*Required work*.
In the entries below, find every line with the string "items" and copy it.

*** Begin section ***

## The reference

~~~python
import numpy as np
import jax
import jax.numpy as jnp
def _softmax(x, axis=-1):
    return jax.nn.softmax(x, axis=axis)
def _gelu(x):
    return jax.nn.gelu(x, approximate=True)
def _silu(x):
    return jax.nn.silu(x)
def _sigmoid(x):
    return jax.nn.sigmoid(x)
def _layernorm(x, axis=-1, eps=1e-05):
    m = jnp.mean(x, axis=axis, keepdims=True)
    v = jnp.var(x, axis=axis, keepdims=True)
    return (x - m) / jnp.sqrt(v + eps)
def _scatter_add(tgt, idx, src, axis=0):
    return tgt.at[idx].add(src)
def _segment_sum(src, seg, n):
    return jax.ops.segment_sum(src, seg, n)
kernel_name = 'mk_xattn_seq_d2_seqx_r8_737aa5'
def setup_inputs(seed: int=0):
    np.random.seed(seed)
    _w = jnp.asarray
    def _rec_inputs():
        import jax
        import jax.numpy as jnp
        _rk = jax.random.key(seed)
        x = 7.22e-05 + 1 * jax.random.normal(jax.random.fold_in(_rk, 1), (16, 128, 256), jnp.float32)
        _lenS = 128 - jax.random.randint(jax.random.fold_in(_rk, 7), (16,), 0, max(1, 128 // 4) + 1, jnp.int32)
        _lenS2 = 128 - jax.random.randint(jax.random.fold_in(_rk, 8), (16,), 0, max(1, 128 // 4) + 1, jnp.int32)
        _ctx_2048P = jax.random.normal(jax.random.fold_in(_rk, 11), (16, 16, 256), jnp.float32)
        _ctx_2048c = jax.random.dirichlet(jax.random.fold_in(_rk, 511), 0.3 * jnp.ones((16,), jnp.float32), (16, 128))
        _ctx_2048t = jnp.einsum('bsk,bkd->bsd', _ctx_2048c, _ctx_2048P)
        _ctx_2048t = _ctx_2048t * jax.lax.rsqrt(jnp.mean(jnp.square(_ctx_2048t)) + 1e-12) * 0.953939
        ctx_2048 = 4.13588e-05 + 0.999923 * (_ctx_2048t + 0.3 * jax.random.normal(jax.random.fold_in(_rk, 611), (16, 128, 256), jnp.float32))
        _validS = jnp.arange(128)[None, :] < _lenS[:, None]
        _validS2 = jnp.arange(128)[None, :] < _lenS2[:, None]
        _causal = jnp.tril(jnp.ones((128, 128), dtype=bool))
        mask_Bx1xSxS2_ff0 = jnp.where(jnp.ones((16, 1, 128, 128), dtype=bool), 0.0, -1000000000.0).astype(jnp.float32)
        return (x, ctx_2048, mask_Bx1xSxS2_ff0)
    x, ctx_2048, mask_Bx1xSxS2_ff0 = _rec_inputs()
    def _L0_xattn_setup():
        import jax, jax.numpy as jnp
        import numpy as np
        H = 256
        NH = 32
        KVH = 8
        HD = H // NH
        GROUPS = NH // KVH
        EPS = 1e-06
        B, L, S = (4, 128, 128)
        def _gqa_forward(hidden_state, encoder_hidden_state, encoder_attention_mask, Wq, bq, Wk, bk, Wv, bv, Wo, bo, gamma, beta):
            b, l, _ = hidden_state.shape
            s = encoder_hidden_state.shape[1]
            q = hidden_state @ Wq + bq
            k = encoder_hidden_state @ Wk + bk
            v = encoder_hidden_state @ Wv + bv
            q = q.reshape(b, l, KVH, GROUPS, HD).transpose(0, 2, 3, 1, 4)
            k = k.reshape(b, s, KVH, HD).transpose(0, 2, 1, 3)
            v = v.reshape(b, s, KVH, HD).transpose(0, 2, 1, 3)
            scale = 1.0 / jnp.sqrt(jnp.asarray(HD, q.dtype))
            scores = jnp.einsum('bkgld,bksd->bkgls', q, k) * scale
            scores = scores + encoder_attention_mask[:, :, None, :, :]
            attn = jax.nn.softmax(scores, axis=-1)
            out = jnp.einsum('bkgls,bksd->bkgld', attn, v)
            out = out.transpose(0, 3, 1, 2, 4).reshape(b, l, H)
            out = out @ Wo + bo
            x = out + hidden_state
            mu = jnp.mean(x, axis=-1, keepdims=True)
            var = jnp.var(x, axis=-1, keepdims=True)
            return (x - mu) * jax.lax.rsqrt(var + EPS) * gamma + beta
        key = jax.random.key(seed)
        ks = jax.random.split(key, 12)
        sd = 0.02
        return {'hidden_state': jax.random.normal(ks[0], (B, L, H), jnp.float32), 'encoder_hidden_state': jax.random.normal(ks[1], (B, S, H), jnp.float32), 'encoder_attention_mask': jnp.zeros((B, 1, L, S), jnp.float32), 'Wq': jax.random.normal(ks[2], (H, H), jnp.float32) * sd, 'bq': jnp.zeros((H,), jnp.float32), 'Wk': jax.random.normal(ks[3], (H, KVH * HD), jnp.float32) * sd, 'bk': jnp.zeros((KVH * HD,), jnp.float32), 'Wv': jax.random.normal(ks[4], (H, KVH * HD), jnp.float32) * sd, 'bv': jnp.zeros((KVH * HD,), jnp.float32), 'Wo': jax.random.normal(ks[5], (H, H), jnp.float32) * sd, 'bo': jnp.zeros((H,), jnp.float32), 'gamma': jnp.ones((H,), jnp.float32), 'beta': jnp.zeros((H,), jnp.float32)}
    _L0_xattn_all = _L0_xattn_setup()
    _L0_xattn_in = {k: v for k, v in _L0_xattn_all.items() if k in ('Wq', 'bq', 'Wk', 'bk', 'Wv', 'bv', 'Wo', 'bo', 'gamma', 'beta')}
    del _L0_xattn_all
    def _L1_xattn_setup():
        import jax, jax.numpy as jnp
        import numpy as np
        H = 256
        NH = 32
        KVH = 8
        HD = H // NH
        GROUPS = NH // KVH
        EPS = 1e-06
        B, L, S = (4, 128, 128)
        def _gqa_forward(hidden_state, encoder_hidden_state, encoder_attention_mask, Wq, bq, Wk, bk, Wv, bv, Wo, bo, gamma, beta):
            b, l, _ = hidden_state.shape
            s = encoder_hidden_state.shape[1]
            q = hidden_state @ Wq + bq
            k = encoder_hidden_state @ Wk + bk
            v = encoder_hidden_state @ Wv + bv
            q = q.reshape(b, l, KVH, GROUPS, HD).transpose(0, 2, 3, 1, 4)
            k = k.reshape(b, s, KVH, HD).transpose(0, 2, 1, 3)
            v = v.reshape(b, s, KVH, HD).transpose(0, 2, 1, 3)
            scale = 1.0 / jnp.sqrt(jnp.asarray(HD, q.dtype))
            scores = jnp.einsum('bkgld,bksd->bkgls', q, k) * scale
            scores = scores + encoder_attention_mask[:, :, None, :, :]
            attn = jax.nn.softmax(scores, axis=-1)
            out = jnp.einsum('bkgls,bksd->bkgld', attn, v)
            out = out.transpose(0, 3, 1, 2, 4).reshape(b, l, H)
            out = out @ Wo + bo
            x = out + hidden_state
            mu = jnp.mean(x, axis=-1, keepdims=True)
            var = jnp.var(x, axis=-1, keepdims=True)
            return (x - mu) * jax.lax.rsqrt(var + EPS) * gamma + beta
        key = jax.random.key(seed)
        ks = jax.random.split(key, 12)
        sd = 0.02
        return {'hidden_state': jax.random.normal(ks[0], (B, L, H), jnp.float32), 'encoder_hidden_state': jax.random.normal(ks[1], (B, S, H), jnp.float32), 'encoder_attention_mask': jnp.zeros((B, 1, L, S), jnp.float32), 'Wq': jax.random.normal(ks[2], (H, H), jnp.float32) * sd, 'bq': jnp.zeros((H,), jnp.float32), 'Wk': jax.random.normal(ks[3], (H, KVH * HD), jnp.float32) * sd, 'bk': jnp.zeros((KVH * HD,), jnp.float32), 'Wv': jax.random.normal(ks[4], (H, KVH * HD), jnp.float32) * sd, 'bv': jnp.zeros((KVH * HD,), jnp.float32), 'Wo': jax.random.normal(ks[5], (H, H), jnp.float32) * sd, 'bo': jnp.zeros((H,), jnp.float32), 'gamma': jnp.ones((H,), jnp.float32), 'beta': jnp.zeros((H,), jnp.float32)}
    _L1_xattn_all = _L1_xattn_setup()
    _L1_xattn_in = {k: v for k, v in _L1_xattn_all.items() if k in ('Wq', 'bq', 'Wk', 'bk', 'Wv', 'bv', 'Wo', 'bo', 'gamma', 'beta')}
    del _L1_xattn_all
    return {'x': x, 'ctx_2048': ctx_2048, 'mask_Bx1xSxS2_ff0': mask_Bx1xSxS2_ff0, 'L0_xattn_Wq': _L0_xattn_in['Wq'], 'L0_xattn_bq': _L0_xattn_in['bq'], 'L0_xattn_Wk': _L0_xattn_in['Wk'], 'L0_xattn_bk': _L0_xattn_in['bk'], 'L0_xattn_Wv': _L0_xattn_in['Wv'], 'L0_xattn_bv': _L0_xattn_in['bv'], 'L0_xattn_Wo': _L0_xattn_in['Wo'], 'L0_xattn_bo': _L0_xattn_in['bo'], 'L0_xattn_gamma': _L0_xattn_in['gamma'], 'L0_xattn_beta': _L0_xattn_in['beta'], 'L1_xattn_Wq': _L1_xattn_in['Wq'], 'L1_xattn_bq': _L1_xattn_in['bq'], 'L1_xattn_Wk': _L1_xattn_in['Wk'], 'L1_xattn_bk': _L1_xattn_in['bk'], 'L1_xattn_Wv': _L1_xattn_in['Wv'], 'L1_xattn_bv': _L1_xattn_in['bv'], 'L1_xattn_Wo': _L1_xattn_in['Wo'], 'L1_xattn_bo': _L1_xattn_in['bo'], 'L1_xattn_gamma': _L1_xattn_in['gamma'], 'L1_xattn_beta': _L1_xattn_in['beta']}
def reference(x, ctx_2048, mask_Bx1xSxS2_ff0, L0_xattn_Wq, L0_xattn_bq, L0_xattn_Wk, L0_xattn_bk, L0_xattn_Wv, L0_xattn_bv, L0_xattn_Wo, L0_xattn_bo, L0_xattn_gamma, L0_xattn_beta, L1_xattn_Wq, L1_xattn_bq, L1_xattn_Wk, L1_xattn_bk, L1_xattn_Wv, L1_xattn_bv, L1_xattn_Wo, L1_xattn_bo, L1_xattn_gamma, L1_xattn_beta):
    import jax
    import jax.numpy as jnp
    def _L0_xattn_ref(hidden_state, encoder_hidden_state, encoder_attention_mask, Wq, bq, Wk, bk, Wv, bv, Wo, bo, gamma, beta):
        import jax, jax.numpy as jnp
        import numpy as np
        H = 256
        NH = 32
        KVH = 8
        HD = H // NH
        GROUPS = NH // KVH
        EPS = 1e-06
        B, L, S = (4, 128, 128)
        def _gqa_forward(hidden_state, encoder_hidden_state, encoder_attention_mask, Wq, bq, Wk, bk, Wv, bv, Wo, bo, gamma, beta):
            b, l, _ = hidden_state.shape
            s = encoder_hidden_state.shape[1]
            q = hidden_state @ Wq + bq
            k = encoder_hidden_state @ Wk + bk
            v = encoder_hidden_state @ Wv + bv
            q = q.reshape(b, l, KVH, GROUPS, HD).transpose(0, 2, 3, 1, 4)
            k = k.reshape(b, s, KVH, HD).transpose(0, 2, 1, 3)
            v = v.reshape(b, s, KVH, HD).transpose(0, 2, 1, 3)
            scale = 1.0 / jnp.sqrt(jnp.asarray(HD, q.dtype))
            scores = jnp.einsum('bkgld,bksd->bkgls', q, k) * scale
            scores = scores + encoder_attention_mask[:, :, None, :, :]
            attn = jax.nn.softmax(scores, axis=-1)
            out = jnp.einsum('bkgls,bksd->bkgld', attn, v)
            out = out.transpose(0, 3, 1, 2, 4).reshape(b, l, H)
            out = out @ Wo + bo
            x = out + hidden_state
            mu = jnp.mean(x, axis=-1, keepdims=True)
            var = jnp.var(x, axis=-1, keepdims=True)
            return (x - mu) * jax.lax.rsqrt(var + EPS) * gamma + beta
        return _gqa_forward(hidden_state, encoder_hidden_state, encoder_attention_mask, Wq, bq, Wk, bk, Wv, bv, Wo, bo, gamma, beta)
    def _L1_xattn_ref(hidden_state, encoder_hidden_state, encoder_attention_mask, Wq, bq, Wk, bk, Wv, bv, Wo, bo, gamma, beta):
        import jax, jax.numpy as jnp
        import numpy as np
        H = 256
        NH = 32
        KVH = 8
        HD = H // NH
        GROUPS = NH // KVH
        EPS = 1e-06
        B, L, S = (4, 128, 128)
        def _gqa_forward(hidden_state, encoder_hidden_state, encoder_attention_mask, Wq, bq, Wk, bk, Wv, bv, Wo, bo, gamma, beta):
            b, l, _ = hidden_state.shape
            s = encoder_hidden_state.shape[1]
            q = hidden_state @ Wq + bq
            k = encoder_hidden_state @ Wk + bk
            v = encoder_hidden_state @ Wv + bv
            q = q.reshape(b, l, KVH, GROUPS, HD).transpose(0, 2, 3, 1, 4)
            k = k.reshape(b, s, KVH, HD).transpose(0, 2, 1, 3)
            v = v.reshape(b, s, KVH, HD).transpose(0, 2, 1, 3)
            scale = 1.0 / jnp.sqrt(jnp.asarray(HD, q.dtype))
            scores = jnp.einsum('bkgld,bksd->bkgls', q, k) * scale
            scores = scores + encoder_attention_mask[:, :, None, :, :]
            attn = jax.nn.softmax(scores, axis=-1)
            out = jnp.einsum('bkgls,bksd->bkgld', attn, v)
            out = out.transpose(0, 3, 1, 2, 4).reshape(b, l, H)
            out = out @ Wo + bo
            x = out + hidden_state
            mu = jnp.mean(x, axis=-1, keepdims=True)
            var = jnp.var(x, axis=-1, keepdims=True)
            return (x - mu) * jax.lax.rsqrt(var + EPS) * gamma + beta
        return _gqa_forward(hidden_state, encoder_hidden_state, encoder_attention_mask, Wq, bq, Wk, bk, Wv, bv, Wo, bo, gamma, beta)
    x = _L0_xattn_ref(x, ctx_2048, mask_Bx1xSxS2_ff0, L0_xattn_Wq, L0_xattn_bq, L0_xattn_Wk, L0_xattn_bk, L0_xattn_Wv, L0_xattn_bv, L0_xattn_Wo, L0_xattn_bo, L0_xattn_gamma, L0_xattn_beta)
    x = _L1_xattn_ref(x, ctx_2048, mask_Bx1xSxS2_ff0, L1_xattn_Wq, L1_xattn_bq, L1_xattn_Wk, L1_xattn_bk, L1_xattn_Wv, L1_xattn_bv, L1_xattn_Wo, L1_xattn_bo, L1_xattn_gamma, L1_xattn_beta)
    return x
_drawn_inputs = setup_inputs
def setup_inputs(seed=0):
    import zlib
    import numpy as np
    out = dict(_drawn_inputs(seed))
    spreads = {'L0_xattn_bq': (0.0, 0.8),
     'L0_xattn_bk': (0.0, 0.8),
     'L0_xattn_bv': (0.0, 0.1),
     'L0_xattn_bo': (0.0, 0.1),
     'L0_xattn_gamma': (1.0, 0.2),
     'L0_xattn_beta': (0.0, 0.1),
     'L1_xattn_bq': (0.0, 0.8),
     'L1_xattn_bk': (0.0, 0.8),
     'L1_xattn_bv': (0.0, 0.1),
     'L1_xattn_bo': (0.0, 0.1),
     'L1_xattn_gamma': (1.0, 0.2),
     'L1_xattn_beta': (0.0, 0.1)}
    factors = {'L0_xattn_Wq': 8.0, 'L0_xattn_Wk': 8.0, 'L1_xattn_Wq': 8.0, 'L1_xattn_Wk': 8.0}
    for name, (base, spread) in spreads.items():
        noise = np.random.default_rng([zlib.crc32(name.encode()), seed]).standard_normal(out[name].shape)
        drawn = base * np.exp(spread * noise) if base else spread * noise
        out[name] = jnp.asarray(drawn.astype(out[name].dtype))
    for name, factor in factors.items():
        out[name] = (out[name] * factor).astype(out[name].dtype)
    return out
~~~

*** End section ***

*Expected output*.
    _L0_xattn_in = {k: v for k, v in _L0_xattn_all.items() if k in ('Wq', 'bq', 'Wk', 'bk', 'Wv', 'bv', 'Wo', 'bo', 'gamma', 'beta')}
    _L1_xattn_in = {k: v for k, v in _L1_xattn_all.items() if k in ('Wq', 'bq', 'Wk', 'bk', 'Wv', 'bv', 'Wo', 'bo', 'gamma', 'beta')}
    for name, (base, spread) in spreads.items():
    for name, factor in factors.items():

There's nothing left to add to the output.